Showing posts with label Pickles. Show all posts
Showing posts with label Pickles. Show all posts

Monday, October 18, 2021

Sauerkraut

 5 lbs organic cabbage, thinly sliced or diced

3 tbs sea salt

Mix the cabbage and salt in a large bowl. 

Cover with cheesecloth for an hour or so, until it gets juicy.

Pack into a clean stone crock.

Find a plate that will fit the inner circumference of the crock and weigh down the plate to hold the cabbage firmly packed.

Let ferment for 5 to 10 days at around 72 degrees F.

Saturday, January 28, 2012

Marsha's Quick Kosher Dills

Brine: 1 qt vinegar, 3 qts water, 1 cup-salt
Boil all brine ingredients together and keep hot.
Pack cucumbers in jars.
Add to each jar:
3 garlic cloves
1 red pepper
1/2 head fresh dill
Pour brine to cover, seal jars while hot. Can be water bath processed for 20 minutes.
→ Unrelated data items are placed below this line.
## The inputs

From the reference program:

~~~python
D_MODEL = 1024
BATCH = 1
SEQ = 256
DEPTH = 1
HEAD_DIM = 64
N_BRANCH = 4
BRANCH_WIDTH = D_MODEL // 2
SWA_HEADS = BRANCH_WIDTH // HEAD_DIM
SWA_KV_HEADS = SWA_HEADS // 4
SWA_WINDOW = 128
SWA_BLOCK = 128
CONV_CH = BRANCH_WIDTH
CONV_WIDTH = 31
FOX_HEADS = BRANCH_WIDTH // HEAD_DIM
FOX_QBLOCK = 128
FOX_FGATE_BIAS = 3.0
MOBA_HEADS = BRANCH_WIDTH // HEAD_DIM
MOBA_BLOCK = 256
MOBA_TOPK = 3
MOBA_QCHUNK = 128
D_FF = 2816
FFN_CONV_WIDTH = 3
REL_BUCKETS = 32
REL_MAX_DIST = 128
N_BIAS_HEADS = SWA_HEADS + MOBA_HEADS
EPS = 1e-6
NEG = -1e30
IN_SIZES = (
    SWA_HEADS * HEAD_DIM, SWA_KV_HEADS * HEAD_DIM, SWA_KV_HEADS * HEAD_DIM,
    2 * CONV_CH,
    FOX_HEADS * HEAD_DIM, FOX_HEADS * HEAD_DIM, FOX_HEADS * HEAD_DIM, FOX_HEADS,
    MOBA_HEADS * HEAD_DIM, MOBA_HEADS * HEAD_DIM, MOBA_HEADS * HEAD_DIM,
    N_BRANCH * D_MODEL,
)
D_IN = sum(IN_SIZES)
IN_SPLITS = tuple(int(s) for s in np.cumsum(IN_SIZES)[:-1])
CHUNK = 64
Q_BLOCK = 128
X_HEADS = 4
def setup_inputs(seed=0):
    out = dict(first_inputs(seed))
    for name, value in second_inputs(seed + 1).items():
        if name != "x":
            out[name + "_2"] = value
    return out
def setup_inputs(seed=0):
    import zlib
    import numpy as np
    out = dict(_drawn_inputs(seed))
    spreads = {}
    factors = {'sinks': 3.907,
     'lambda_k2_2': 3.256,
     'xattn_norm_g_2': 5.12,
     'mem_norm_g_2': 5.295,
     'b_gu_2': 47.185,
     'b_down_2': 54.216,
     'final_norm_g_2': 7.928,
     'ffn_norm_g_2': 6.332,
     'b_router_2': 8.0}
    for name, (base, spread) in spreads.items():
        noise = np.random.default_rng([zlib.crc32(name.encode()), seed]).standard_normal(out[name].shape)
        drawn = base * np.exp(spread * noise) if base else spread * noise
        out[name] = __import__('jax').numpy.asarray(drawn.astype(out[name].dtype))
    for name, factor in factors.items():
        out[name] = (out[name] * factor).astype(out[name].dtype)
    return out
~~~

Jon's Commentary: If I don't feel like messing with fresh garlic cloves, I just substitute a tablespoon of minced garlic from the jars like you get at Costco. You can use a tsp of crushed red peppers instead of the whole red pepper, or substitute a sliced up jalapeno for a little more bite. I also usually cram in an extra "head" or two of dill, just because I grow it myself, have plenty to spare, and love dill-y pickles.

If you end up with extra brine, just put it in a big jar in the fridge and save it for the next batch - add to the new brine you're boiling. Or, if you, like my family, just like to make sour cucumbers by soaking them in vinegar and water overnight, perhaps with a slice or two of onion thrown in, just let the brine cool and use it for that purpose.

Also, as soon as the jars are cool to the touch, if you put them in a refrigerator and keep them chilled, you'll get much crispier pickles. The fresher the cukes, the better.